Cam4DOcc: Benchmark for Camera-Only 4D Occupancy Forecasting in Autonomous Driving Applications

TL;DR

Cam4DOcc introduces the first benchmark for camera-only 4D occupancy forecasting in autonomous driving, combining a new dataset format derived from nuScenes, nuScenes-Occupancy, and Lyft-Level5 with a standardized four-task evaluation protocol. It provides four baselines and a novel end-to-end network, OCFNet, that jointly forecasts present and near-future occupancy and 3D backward centripetal flow. Across extensive experiments, OCFNet consistently outperforms baselines in near-term forecast accuracy, demonstrating the value of end-to-end spatiotemporal modeling and flow guidance for 4D occupancy prediction. The work highlights the feasibility and potential of purely camera-based 4D occupancy forecasting and lays a foundation for future research in longer horizons and more efficient training regimes.

Abstract

Understanding how the surrounding environment changes is crucial for performing downstream tasks safely and reliably in autonomous driving applications. Recent occupancy estimation techniques using only camera images as input can provide dense occupancy representations of large-scale scenes based on the current observation. However, they are mostly limited to representing the current 3D space and do not consider the future state of surrounding objects along the time axis. To extend camera-only occupancy estimation into spatiotemporal prediction, we propose Cam4DOcc, a new benchmark for camera-only 4D occupancy forecasting, evaluating the surrounding scene changes in a near future.

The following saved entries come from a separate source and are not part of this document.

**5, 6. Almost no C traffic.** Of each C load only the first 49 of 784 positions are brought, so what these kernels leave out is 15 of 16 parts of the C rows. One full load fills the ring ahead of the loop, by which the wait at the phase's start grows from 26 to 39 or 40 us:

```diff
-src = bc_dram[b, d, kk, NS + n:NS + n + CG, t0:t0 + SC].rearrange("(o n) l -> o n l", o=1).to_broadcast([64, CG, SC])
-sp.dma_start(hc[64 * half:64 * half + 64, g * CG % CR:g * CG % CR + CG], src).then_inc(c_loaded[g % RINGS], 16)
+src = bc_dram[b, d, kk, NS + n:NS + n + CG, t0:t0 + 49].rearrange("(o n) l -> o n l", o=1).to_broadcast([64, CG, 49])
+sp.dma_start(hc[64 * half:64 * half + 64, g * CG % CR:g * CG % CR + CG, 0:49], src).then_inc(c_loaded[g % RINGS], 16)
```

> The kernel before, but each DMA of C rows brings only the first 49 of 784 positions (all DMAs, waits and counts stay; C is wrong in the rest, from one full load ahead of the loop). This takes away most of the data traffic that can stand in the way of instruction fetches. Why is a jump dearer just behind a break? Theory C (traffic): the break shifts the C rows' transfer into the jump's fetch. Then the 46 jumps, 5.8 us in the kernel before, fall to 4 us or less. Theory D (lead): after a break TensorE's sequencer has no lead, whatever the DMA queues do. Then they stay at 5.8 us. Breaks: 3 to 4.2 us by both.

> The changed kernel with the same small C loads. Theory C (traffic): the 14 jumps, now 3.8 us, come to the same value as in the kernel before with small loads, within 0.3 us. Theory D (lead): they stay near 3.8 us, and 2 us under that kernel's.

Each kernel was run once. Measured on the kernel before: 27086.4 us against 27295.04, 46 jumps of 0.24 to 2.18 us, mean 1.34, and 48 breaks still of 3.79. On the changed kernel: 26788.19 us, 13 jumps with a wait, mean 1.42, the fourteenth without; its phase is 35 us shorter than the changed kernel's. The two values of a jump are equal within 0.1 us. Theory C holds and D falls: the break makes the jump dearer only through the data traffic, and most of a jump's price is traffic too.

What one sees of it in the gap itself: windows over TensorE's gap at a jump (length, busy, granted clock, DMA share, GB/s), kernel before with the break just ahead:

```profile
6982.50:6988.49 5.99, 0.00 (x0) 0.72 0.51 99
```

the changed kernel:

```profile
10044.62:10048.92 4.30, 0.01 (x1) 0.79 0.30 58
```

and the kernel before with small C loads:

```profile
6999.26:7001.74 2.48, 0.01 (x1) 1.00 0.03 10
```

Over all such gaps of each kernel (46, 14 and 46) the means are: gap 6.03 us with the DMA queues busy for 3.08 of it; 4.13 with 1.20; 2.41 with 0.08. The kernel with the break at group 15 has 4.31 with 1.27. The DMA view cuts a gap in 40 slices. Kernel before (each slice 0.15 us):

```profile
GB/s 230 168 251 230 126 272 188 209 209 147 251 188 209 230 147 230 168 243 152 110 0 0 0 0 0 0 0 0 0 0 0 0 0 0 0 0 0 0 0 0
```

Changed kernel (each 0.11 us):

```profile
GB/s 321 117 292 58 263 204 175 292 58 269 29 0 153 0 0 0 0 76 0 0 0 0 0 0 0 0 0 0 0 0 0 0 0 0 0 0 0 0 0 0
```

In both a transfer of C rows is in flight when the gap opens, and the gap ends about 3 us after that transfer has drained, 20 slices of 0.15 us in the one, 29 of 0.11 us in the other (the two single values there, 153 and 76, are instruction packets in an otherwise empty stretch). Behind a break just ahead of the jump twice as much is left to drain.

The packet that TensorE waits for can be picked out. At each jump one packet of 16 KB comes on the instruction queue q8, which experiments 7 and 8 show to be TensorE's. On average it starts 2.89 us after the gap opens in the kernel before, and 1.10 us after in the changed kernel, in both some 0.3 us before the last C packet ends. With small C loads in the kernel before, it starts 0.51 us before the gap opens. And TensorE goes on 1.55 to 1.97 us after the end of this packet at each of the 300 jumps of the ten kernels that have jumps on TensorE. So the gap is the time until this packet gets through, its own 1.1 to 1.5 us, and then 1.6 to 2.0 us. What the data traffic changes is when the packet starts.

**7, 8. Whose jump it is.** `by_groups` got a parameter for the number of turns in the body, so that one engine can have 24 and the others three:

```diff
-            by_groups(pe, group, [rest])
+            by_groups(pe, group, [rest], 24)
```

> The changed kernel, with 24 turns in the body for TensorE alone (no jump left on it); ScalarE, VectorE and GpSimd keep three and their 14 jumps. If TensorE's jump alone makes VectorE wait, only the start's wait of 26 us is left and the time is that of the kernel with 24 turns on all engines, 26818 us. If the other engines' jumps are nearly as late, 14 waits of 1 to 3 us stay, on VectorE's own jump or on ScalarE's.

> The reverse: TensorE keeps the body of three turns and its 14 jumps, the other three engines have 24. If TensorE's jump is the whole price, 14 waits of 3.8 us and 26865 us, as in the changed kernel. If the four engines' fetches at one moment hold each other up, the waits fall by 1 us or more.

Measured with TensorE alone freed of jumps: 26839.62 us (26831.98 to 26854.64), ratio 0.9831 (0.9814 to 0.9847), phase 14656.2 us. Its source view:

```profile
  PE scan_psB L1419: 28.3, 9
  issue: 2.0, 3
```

We build our benchmark based on multiple publicly available datasets, including nuScenes, nuScenes-Occupancy, and Lyft-Level5, which provides sequential occupancy states of general movable and static objects, as well as their 3D backward centripetal flow. To establish this benchmark for future research with comprehensive comparisons, we introduce four baseline types from diverse camera-based perception and prediction implementations, including a static-world occupancy model, voxelization of point cloud prediction, 2D-3D instance-based prediction, and our proposed novel end-to-end 4D occupancy forecasting network. Furthermore, the standardized evaluation protocol for preset multiple tasks is also provided to compare the performance of all the proposed baselines on present and future occupancy estimation with respect to objects of interest in autonomous driving scenarios. The dataset and our implementation of all four baselines in the proposed Cam4DOcc benchmark will be released here: https://github.com/haomo-ai/Cam4DOcc.

Figures (11)

• Figure 1: Cam4DOcc focuses on providing a novel dataset format, creating baselines modified from off-the-shelf camera-based perception and prediction approaches, and proposing a standardized evaluation protocol for the 4D occupancy forecasting task.
• Figure 2: Overall pipeline of constructing dataset in our Cam4DOcc based on the original nuScenes and nuScenes-Occupancy. The dataset is reorganized into a novel format that considers both general movable and static categories for the unified 4D occupancy forecasting task.
• Figure 3: Four types of baselines are proposed in the Cam4DOcc benchmark from the extension of occupancy prediction, point cloud prediction, and 2D instance prediction, as well as our end-to-end 4D occupancy forecasting network.
• Figure 4: System overview of our proposed OCFNet.
• Figure 5: Visualization of forecasting inflated GMO by our proposed OCFNet. The prediction results and ground truth from timestamps 1 to $N_f$ are assigned colors from dark to light. The motion trend of each moving object is represented by red arrows.